**WHAT THE EXERCISE ASKS:** Repeat the listing that follows exactly, please.

──────── THE DATA

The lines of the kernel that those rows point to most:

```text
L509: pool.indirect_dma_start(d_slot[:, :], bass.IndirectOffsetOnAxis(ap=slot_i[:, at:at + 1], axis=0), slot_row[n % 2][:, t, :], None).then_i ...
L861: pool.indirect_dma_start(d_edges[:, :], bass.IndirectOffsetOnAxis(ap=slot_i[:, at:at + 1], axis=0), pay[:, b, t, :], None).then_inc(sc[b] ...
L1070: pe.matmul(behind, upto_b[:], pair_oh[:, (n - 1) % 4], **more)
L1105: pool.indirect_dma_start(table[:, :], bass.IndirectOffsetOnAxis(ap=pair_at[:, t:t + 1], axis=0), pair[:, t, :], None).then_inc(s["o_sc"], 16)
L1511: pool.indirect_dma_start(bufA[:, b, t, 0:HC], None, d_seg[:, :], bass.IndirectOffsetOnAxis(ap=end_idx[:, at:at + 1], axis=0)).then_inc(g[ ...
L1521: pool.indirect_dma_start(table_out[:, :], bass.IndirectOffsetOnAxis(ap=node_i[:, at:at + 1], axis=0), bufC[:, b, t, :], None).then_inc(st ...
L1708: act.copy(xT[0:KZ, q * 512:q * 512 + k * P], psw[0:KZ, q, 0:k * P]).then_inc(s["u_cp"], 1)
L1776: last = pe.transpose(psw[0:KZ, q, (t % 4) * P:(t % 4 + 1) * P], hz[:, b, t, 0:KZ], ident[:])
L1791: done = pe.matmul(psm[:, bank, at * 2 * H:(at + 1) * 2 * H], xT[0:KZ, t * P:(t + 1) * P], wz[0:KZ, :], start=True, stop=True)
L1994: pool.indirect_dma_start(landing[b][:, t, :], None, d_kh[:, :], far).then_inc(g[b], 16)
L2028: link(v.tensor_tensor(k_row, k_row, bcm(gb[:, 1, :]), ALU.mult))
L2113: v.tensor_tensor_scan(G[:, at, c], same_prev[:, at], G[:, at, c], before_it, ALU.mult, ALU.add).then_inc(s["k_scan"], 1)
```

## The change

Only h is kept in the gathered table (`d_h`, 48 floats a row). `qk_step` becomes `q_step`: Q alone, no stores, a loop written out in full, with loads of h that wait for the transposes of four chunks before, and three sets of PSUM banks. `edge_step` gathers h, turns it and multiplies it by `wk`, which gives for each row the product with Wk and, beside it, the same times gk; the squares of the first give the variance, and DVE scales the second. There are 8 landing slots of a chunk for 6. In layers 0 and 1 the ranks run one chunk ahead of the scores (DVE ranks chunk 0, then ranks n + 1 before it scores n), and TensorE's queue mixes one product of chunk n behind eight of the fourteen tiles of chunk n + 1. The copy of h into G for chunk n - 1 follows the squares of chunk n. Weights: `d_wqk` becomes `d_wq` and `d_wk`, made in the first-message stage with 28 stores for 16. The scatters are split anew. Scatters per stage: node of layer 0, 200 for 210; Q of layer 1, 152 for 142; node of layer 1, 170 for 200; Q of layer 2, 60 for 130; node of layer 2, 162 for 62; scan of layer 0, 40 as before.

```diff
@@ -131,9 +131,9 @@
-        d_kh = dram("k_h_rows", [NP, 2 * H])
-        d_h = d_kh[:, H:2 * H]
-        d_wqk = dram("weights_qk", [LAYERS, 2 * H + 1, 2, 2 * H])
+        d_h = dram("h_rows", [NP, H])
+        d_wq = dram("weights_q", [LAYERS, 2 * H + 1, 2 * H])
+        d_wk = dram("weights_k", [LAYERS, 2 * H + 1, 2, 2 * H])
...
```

────────────────

**ANSWER BELOW:**
The lines of the kernel that those rows point to most:

```text
L509: pool.indirect_dma_start(d_slot[:, :], bass.IndirectOffsetOnAxis(ap=slot_i[:, at:at + 1], axis=0), slot_row[n % 2][:, t, :], None).then_i ...
L861: pool.indirect_dma_start(d_edges[:, :], bass.IndirectOffsetOnAxis(ap=slot_i[:, at:at + 1], axis=0), pay[:, b, t, :], None).then_inc(sc[b] ...
L1070: pe.matmul(behind, upto_b[:], pair_oh[:, (n - 1) % 4], **more)
L1105: pool.indirect_dma_start(table[:, :], bass.IndirectOffsetOnAxis(ap=pair_at[:, t:t + 1], axis=0), pair[:, t, :], None).then_inc(s["o_sc"], 16)
L1511: pool.indirect_dma_start(bufA[:, b, t, 0:HC], None, d_seg[:, :], bass.IndirectOffsetOnAxis(ap=end_idx[:, at:at + 1], axis=0)).then_inc(g[ ...
L1521: pool.indirect_dma_start(table_out[:, :], bass.IndirectOffsetOnAxis(ap=node_i[:, at:at + 1], axis=0), bufC[:, b, t, :], None).then_inc(st ...
L1708: act.copy(xT[0:KZ, q * 512:q * 512 + k * P], psw[0:KZ, q, 0:k * P]).then_inc(s["u_cp"], 1)
L1776: last = pe.transpose(psw[0:KZ, q, (t % 4) * P:(t % 4 + 1) * P], hz[:, b, t, 0:KZ], ident[:])
L1791: done = pe.matmul(psm[:, bank, at * 2 * H:(at + 1) * 2 * H], xT[0:KZ, t * P:(t + 1) * P], wz[0:KZ, :], start=True, stop=True)
L1994: pool.indirect_dma_start(landing[b][:, t, :], None, d_kh[:, :], far).then_inc(g[b], 16)
L2028: link(v.tensor_tensor(k_row, k_row, bcm(gb[:, 1, :]), ALU.mult))
L2113: v.tensor_tensor_scan(G[:, at, c], same_prev[:, at], G[:, at, c], before_it, ALU.mult, ALU.add).then_inc(s["k_scan"], 1)
```

## The change

Only h is kept in the gathered table (`d_h`, 48 floats a row). `qk_step` becomes `q_step`: Q alone, no stores, a loop written out in full, with loads of h that wait for the transposes of four chunks before, and three sets of PSUM banks. `edge_step` gathers h, turns it and multiplies it by `wk`, which gives for each row the product with Wk and, beside it, the same times gk; the squares of the first give the variance, and DVE scales the second. There are 8 landing slots of a chunk for 6. In layers 0 and 1 the ranks run one chunk ahead of the scores (DVE ranks chunk 0, then ranks n + 1 before it scores n), and TensorE's queue mixes one product of chunk n behind eight of the fourteen tiles of chunk n + 1. The copy of h into G for chunk n - 1 follows the squares of chunk n. Weights: `d_wqk` becomes `d_wq` and `d_wk`, made in the first-message stage with 28 stores for 16. The scatters are split anew. Scatters per stage: node of layer 0, 200 for 210; Q of layer 1, 152 for 142; node of layer 1, 170 for 200; Q of layer 2, 60 for 130; node of layer 2, 162 for 62; scan of layer 0, 40 as before.

```diff
@@ -131,9 +131,9 @@
-        d_kh = dram("k_h_rows", [NP, 2 * H])
-        d_h = d_kh[:, H:2 * H]
-        d_wqk = dram("weights_qk", [LAYERS, 2 * H + 1, 2, 2 * H])
+        d_h = dram("h_rows", [NP, H])
+        d_wq = dram("weights_q", [LAYERS, 2 * H + 1, 2 * H])
+        d_wk = dram("weights_k", [LAYERS, 2 * H + 1, 2, 2 * H])
...
```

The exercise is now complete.